On the one hand, Key Performance Indicators are a natural and necessary method for organizations to measure themselves and their people.
“Here are the things we care about. How did we do against those things?”
But the problem is the cat and when he gets out of the bag.
Because once you know how you’re being measured, you can easily game the system. It’s why oil companies can score high on the ESG scale, and fast food companies can score high on healthy eating initiatives, and big pharma scores well for affordable health programs.
If the help desk worker knows she’s being judged against how many tickets she closes and how fast, you gotta know that she’s closing tickets quickly and reopening new ones for the same issues. If a software developer knows he’s being judged against story points (or lines of code), you gotta know he’s inflating the points associated with his tasks (or writing extra lines of code).
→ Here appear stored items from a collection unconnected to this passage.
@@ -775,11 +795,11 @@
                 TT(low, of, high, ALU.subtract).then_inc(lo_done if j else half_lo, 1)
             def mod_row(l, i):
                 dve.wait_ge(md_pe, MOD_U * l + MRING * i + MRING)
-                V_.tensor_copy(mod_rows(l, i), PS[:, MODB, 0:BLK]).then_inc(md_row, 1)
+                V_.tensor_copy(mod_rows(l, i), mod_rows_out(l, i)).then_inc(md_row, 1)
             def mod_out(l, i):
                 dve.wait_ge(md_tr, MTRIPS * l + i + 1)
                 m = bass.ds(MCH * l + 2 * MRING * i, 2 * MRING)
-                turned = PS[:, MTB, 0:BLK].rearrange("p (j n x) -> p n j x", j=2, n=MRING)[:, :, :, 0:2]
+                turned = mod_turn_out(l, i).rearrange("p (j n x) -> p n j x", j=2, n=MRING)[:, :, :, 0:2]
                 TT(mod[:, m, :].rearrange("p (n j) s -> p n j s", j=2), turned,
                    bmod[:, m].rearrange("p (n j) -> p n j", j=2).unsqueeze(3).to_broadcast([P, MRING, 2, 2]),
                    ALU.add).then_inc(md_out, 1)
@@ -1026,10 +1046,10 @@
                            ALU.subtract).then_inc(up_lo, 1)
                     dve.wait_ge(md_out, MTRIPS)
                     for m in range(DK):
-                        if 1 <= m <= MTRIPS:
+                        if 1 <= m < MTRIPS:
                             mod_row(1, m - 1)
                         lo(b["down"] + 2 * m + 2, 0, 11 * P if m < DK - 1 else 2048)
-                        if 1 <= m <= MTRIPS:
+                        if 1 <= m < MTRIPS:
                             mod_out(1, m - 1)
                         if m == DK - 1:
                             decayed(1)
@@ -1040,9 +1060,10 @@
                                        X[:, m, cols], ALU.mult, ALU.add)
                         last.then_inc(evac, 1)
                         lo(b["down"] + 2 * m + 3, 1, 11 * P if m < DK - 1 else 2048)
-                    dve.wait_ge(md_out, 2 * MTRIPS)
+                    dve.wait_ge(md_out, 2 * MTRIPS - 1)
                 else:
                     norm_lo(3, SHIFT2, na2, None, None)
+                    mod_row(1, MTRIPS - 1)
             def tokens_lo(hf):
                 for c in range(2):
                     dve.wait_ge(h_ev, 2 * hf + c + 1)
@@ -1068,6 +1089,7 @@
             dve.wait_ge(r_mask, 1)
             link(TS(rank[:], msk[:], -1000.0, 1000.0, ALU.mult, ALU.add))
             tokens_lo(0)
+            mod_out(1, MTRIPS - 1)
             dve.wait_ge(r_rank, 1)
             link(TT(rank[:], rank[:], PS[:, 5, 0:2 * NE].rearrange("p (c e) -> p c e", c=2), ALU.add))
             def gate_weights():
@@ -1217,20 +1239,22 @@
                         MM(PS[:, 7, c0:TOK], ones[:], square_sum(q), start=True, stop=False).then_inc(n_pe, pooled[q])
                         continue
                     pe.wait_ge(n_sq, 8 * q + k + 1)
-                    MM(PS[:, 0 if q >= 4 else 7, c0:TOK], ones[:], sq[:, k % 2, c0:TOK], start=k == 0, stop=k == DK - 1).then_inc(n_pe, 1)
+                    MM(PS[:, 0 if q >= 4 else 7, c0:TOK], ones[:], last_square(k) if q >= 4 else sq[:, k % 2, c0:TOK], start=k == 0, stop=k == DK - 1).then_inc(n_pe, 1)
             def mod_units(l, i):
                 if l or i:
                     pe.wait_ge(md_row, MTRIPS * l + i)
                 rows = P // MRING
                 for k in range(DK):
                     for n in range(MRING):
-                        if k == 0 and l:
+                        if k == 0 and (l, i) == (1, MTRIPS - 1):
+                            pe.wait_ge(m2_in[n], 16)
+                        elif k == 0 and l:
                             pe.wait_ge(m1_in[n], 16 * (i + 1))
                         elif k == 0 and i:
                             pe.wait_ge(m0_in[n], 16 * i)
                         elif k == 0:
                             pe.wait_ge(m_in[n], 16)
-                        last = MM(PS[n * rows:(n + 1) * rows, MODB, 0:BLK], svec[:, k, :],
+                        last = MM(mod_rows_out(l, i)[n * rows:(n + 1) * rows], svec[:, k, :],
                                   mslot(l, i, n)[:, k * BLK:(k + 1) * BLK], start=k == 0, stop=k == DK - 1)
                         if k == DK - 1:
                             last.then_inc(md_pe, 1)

That’s human nature. We optimize for what’s being measured. But optimizing isn’t the same as doing what’s best. It’s just doing what’s counted.
The fix?
First is transparency. Here are some KPI’s, but KPIs are not the only story. Impact is, and impact may be subjective. You care about the full picture, not just a scorecard.
Second, mix it up. Change the KPI’s. Reveal some after the fact.
Third, foster a culture of genuine improvement. Celebrate and encourage the innovations and attempts that didn’t work.
KPI’s aren’t the north star. Your mission is.